At the moment, dependencies in Cargo.toml
are coarse-grained.
In theory a crate can contain:
- One library.
- Multiple binaries.
- Multiple example binaries.
- One unit-test binaries.
- Multiple doc-test binaries.
- Multiple integration test binaries.
- Multiple benchmark binaries.
- One build-script binary.
And it's quite useful to have a single crate contain all those, as it means that one's fingertips, one gets to run cargo check
, cargo clippy --all-targets
, cargo test
, cargo bench
, etc...
Unfortunately, dependency-wise, it's a complete nightmare.
There's only 3 categories of dependencies in cargo:
[dependencies]
means that if one binary includes heavy-weight dependencies, like, saytokio
, then any crate wishing to use the library will also depend on (and bundle)tokio
now. Tough luck.[dev-dependencies]
means that if there's a single benchmark depending oncriterion
, then all unit-test, doc-test, and integration test binaries will also depend (and bundle)criterion
.[build-dependencies]
is fairly nicely insulated at least, though with multiple build scripts being worked on... a single build script depending on a heavyweight dependency will drag down all other build scripts.

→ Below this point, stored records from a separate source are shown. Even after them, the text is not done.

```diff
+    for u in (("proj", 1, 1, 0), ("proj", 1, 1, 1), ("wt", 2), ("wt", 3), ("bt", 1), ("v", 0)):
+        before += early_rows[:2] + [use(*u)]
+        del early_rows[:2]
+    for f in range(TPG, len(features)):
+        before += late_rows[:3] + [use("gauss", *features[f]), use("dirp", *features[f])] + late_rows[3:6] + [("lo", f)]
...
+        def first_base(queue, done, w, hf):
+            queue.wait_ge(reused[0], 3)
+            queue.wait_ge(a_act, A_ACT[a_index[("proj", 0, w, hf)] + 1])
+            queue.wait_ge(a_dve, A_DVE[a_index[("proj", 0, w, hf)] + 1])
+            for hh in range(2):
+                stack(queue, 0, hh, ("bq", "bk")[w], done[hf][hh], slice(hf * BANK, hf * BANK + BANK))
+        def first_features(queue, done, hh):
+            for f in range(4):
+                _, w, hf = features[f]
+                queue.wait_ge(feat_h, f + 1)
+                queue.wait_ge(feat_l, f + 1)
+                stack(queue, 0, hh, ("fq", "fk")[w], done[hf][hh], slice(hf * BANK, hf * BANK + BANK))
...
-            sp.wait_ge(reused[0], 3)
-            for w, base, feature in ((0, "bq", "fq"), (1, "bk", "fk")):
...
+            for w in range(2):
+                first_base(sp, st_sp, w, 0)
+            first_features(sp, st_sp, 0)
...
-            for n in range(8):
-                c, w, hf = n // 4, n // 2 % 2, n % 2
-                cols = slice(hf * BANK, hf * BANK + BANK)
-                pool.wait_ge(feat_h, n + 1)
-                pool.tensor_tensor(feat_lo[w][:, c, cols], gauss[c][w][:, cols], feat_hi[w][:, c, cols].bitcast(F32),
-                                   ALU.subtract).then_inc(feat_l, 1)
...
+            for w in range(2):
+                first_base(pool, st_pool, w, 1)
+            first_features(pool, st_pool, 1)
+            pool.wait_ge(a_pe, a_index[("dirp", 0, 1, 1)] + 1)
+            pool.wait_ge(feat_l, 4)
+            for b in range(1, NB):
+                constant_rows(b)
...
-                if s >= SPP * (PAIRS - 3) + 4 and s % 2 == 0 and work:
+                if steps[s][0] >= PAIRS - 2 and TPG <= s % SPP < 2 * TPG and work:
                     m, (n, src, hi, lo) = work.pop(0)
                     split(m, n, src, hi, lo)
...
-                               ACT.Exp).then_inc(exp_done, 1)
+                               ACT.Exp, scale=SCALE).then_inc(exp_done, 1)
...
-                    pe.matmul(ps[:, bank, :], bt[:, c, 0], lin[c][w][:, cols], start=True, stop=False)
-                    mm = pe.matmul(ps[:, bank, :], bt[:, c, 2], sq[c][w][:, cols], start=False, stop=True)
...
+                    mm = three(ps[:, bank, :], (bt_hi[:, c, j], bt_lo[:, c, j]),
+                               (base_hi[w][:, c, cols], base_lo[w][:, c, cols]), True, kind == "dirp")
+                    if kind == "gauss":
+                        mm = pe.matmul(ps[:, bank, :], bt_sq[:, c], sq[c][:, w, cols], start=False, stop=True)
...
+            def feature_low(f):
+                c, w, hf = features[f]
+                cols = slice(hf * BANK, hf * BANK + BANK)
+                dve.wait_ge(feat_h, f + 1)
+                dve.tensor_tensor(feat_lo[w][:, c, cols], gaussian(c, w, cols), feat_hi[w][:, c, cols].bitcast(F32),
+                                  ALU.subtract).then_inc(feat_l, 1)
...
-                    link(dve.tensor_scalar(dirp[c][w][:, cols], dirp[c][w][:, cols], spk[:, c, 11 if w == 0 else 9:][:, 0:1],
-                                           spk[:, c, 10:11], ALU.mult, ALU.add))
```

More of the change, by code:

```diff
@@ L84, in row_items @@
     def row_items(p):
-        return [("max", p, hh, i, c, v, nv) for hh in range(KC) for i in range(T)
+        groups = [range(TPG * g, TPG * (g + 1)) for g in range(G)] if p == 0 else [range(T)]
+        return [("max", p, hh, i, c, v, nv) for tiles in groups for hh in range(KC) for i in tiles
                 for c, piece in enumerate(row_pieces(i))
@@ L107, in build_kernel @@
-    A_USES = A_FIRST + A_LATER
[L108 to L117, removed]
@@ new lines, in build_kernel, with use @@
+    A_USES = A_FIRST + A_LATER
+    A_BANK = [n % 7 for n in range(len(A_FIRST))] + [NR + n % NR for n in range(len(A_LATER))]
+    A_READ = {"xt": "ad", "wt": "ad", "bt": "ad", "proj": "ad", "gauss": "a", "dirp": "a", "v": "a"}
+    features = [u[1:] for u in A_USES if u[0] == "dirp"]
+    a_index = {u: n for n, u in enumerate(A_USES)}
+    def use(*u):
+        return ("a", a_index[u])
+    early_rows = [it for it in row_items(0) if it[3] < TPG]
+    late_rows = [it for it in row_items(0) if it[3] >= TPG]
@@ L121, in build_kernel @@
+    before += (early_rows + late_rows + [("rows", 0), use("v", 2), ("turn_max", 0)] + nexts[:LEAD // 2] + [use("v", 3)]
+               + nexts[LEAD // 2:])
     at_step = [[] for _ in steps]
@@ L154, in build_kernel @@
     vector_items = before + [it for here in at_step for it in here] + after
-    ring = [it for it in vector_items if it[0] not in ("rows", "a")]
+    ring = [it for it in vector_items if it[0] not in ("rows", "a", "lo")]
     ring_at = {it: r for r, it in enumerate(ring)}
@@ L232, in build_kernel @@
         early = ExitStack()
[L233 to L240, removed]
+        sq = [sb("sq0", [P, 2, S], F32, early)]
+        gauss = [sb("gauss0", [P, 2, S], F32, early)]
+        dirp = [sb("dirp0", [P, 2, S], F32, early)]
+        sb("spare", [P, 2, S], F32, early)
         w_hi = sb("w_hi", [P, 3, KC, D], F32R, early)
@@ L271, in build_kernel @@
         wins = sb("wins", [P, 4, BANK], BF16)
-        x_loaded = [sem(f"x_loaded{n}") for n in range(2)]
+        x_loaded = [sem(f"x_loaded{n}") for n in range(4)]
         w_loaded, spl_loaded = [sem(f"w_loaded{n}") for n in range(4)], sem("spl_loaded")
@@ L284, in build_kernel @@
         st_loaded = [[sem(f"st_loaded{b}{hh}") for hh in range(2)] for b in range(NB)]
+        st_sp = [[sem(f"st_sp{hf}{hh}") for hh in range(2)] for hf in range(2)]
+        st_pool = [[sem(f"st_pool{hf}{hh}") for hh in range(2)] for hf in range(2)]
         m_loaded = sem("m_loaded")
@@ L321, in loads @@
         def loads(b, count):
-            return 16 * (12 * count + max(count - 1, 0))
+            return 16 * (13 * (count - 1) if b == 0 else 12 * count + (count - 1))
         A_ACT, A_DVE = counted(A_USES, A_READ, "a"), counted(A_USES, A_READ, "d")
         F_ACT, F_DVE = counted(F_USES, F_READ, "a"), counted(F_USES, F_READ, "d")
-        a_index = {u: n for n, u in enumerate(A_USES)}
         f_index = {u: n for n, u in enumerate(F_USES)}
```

The current work-around is to break down the crates. Binaries must be their own crates. Examples and integration tests are better off in their own crates. But then convenience is lost. Doubly so as running cargo in a folder which is not a crate does NOT limit cargo to running only on the crates contained in this folder, but instead lead to cargo attempting to run on the entire workspace.
Is there any work towards making the dependencies more fine-grained?
Ideally, one would be capable of specifying the dependencies for each compilation target/artifact independently, something like:
[dependencies.lib]
[dependencies.bin.my-binary-1]
[dev-dependencies.test]
[dev-dependencies.doctest]
[dev-dependencies.examples.my-example-1]
[dev-dependencies.tests.my-integration-test-1]
[build-dependencies.my-script-1]
Which would be backward compatible with using a plain unqualified [dependencies]
or [dev-dependencies]
or [build-dependencies]
as today.
Note: in the context of multiple build scripts, it would notably allow starting to run fast-to-compile build scripts while the heavyweight dependencies of other build scripts are still being compiled.
It's not that the state of things today is unworkable. It's just... sad. One has to choose between convenience/ergonomics and compile-time performance/binary size1.
1 Especially so as apparently, per Kobolz discovery, debug information are not tree-shaked, so that including a heavyweight dependency in the binary results in said binary containing the DI of this dependency even if not its code.